Zacząłem od przeprowadzki - było jeszcze gorzej. Teraz jak już się zaklimatyzowałem , poznałem ludzi , rozkręciłem swój interes tu , wróciłem na uczelnię i szukam swojej sympatii ...... To ona gdzieś po prostu zaczęła odpuszczać.

Niewątpliwie pomogła mi również zmiana trybu życia - o której chciałbym się mocno rozpisać w przyszłości. W moim przypadku, dieta, radykalna zmiana odżywania (nie , nie wpieprzam samej sałaty , jem ŚWIADOMIE) , zrzucenie wagi, porzucenie używek (alkohol rzuciłęm w cholere , gorzej z fajkami), sport i masa zajęć bardzo mi pomogły i będę zwolennikiem poruszenia tego tematu znowu na forum.

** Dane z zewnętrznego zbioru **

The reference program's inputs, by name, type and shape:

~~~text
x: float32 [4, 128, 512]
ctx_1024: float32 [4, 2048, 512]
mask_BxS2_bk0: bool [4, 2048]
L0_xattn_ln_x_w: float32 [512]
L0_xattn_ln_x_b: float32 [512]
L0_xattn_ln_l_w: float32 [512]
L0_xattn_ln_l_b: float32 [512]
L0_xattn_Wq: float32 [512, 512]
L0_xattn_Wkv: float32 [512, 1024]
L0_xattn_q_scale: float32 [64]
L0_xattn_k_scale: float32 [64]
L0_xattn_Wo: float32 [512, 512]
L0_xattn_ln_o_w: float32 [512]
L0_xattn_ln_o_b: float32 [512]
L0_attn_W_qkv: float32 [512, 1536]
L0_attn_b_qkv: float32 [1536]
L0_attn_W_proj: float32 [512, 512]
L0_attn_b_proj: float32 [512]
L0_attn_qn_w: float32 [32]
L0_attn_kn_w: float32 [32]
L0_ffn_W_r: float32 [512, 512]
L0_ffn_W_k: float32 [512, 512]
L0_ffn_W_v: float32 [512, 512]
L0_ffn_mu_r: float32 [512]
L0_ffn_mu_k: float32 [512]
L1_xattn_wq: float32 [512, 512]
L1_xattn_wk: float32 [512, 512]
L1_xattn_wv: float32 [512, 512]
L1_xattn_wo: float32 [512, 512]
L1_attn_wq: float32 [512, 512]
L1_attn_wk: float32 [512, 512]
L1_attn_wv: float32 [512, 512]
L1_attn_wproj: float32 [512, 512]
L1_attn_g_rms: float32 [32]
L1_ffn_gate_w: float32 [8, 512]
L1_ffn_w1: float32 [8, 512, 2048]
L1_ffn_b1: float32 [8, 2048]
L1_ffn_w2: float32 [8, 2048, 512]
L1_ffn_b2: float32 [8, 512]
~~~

Uważam że najprostsze rozwiązania są najlepsze i nie ma co poddawać się w jakieś dogłębne analizy non stop (a skąd ten objaw? Czy to normalne? Na pewno nerwica? A przejdzie mi ? ). Oczywiscie nie potraktowałem tego jako wielkiego namaszczenia anty-nerwicowego. Po prostu tak zrobiłem , mając wywalone na nerwicę... i ona sobie prawie że poszła....

Więcej wkrótce...

Trzymajcie się ciepło - tak z tego można wyjść.


Dozgonnie wdzięczny

Grześ

-- 11 grudnia 2015, o 14:45 --
:)
Jedyne co trzeba zrobić to zająć miejsce w kolejce sukcesu i nie dać się z niej wypchnąć"

“Jeśli sądzisz, że potrafisz to masz rację. Jeśli sądzisz, że nie potrafisz- również masz rację.”

“Naszą największą słabością jest poddawanie się. Najpewniejszą drogą do sukcesu jest zawsze próbowanie po prostu jeden, następny raz.”

“Osoba, która twierdzi, że coś jest niemożliwe nie powinna przeszkadzać osobie, która właśnie to robi.”